But, especially after construction began on the massive Hotel Palomar just across the street, the developer had much loftier ambitions for their property.    Still visible on the Weiss Architects web site is  this design for a multi-use tower topped by 35 condominiums.
That didn't turn out so well.  Then there was Michael Reschke's 2008 plan to have architect Ricardo Bofill design a 15-floor Gigglesnort Gansevoort Hotel.  After Reschke bailed to concentrate on building the sparkling new J W Marriott hotel out of Daniel Burnham's 208 South LaSalle, Lincoln Park's John Barleycorn pub was reported by Crain's Chicago Business to have signed a letter of intent to build a 20,000-square-foot outlet on the site.  Then they dropped out, choosing, instead, to recently open the second location of their Moe's Cantina concept in part of the Kinzie Street loft complex that was all once the, now substantially reduced, Jay Roberts' Antiques Warehouse.
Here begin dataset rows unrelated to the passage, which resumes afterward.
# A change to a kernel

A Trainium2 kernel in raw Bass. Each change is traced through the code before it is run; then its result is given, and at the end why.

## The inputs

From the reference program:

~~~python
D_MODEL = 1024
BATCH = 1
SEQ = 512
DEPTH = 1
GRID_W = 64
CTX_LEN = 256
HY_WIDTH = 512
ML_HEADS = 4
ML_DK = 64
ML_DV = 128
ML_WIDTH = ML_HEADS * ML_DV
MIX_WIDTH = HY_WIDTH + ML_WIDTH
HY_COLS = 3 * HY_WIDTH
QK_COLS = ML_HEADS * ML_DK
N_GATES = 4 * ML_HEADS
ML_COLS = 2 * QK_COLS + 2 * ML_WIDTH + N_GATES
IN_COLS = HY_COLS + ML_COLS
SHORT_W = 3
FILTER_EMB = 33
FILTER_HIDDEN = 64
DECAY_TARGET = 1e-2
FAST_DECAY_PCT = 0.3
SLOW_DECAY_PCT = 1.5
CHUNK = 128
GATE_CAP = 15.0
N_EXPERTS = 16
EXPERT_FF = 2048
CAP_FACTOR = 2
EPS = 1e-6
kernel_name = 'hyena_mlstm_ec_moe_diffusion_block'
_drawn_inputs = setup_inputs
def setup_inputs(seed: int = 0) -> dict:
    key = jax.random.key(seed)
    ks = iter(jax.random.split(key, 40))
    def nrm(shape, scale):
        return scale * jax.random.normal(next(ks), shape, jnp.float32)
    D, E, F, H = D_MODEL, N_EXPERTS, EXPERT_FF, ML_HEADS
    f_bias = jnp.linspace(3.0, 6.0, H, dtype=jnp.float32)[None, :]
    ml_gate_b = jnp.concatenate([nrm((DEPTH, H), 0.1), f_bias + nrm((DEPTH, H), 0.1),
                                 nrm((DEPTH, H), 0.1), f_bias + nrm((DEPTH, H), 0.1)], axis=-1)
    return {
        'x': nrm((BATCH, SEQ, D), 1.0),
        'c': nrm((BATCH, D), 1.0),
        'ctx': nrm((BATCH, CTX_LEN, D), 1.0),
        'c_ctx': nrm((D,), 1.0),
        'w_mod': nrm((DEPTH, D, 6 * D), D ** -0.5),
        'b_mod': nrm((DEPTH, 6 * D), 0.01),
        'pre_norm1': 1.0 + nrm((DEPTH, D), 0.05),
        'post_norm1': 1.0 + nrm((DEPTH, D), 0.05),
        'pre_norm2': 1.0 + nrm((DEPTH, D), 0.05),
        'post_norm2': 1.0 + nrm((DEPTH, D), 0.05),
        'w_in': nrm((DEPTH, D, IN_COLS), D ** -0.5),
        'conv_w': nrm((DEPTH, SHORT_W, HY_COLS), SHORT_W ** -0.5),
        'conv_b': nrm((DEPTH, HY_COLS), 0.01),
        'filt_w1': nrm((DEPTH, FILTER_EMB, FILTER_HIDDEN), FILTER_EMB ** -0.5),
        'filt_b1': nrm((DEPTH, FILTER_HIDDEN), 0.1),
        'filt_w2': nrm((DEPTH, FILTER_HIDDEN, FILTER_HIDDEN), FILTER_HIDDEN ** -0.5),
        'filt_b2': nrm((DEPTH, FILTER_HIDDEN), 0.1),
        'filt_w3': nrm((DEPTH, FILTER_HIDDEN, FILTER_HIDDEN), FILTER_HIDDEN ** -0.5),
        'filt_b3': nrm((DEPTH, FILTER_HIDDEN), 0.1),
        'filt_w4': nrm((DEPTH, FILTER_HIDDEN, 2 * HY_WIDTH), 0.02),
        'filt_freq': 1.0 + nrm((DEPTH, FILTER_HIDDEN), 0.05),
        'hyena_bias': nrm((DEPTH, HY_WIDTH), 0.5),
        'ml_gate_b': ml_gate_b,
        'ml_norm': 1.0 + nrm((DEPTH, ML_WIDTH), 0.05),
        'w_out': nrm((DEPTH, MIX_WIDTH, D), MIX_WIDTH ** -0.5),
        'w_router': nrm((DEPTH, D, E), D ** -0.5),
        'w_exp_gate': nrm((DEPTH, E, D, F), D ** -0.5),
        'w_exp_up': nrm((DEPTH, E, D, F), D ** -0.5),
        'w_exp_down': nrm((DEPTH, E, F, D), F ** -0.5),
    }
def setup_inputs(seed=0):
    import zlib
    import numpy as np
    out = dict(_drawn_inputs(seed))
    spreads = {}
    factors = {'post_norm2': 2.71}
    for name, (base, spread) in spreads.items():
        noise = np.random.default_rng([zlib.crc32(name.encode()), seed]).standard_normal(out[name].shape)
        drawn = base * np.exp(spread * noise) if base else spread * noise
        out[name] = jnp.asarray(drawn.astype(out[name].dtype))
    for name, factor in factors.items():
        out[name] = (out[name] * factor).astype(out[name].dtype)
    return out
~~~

But God knows you can never have enough good cantinas, and now that's all that's left at 508 North State: a two-story Cantina Laredo #132, the first Chicago outlet for the Dallas-based "gourmet Mexican" chain that's already put down stakes in Rosemont.  According to CB Richard Ellis, which is  marketing the land under the restaurant for a cool $8.296 million, Cantina Laredo has signed a non-cancellable 20-year lease for $560,000 a year, 2% compounding annual rent increases, plus 2% of gross sales above $10 million.  The 17,000-square-foot structure represents about a tenth of what zoning would allow.
To its credit, the design, also credited to Weiss Architects, will be very open along State, with a prominent glass, mahogany and walnut grand staircase at the center and windows that will fold open in warmer weather.  The exterior of the building seems an homage to the Howard Johnson's on LaSalle. 
What's interesting is watching how the structure is going up in isolated pieces.  There's the usual ugly concrete block wall along the alley to the north, but otherwise what we have is a series of now disconnected elements dominated by two concrete-block towers, the tallest rising 38 feet, veneered in Tex-Mex ashlar, with openings to anchor the forthcoming steel that will tie everything together.
International Contractors, Inc.'s website says to look forward to an August opening.